That's the first time I've heard about UTF8 files sometimes having a BOM, so tha...

sigjuice · on Nov 20, 2019

The first time I saw a BOM (0xEF,0xBB,0xBF) was in Project Gutenberg files.

  $ curl -sO https://www.gutenberg.org/cache/epub/16681/pg16681.txt

  $ file pg16681.txt 
  pg16681.txt: UTF-8 Unicode (with BOM) text, with CRLF line terminators

  $ head -c3 pg16681.txt | xxd
  00000000: efbb bf                                  ...

davidwtbuxton · on Nov 20, 2019

I've seen UTF-8 with a BOM while consuming data when integrating with strongly Windows-centric environments. Relatively uncommon, but does happen. And it is very annoying!

C1sc0cat · on Nov 20, 2019

It used to and maybe still does cause problems with how google parsed robots.txt files!

Which is why all my robots.txt files have a comment on the first line.

Someone1234 · on Nov 20, 2019

> Which is why all my robots.txt files have a comment on the first line.

That doesn't stop a BOM being generated or consumed.

YSFEJ4SWJUVU6 · on Nov 20, 2019

BOM is only a problem with strict syntaxes, which robots.txt is not an example of. If the "consumer" simply ignores invalid or meaningless lines, you can avoid issues from invisible characters by not having anything meaningful on the first line of your file.

OskarS · on Nov 20, 2019

Yes, it’s widely used. Many text editors insert a UTF-8 BOM as the first character in a text file to signal that the encoding is UTF-8. It’s technically pointless since UTF-8 doesn’t depend on endianness, but since UTF-8 doesn’t have a “magic number” to identify itself, the convention is to use the BOM codepoint.

You can occasionally see it in git diffs as U+FEFF, or if you open a text file in a hex editor as EF BB BF

YSFEJ4SWJUVU6 · on Nov 20, 2019

>since UTF-8 doesn’t have a “magic number” to identify itself, the convention is to use the BOM codepoint

Neither does any other of the hundreds of existing text encodings.
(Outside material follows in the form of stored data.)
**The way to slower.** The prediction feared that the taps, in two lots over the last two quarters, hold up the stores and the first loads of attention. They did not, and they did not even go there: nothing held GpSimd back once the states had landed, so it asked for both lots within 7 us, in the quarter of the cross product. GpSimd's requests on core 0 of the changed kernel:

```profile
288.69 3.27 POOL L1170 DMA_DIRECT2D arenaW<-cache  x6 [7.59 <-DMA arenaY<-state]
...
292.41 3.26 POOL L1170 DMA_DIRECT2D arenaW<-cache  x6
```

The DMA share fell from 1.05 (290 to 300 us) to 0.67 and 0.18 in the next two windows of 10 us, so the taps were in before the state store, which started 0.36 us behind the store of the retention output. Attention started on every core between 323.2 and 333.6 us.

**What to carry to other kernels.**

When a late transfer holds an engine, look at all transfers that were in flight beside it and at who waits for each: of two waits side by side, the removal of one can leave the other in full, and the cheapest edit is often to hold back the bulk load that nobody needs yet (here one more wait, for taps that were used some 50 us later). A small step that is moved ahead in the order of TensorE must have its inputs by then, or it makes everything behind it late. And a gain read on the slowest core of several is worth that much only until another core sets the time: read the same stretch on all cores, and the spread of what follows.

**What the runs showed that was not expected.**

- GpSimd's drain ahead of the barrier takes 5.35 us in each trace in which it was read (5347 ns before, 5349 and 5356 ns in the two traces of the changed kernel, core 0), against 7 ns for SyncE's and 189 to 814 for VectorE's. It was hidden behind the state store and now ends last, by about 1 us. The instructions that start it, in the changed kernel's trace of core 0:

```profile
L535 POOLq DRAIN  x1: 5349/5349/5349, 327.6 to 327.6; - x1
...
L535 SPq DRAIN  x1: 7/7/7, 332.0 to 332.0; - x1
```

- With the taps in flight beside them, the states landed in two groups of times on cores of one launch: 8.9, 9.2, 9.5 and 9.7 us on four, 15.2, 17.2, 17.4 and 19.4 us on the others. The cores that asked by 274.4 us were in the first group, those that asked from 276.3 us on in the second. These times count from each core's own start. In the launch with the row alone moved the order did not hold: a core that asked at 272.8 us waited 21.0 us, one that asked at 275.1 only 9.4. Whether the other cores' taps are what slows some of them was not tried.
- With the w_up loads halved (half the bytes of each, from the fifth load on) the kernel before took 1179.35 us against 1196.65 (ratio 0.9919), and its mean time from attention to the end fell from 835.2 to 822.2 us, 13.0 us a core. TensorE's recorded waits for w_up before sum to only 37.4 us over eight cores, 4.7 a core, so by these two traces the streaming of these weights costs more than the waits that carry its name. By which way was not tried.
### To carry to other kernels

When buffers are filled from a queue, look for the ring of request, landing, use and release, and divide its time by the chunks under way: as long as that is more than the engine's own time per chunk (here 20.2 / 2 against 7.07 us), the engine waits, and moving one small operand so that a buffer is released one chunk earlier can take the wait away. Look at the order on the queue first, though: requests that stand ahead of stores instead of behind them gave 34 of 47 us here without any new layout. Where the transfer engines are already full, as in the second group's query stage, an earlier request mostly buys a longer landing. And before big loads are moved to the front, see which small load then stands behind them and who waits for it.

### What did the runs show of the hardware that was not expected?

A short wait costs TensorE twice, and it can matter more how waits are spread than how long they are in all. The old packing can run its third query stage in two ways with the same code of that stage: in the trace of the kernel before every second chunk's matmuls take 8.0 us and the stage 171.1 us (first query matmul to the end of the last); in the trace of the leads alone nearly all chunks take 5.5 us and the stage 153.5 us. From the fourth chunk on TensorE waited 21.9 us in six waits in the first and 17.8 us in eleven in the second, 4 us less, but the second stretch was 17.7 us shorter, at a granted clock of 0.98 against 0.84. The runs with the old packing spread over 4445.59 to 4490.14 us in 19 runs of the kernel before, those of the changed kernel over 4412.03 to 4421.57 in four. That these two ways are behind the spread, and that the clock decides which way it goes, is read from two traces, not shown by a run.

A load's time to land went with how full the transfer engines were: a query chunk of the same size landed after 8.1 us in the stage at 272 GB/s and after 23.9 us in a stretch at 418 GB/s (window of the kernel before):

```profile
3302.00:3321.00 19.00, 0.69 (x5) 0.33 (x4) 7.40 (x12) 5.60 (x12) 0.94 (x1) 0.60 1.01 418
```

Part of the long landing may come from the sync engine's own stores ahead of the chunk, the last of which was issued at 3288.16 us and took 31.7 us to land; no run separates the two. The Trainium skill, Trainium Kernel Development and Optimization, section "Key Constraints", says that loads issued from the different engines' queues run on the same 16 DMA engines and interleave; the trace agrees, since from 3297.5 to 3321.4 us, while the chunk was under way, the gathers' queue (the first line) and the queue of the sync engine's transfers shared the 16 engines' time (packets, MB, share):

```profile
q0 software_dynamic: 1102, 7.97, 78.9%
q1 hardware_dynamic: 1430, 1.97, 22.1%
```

It's debatable how much of a magic number it's supposed to be anyway, considering that few people have insisted on having magic numbers in text files, and that you get the BOM at the beginning by simply naively converting a UCS-2/UTF-16 file codepoint by codepoint (and vice versa, enforce it to be there if you ever happen to do the conversion the other way around because of course you're conversion couldn't include that extra logic in it).

mark-r · on Nov 20, 2019

The nice thing about the BOM is you can't get it accidentally in an ASCII file - all the bytes have the upper bit set but all ASCII characters have that bit as zero. It makes an excellent magic number for that reason. It's probably just as unlikely to come up in other encodings that use the upper bit.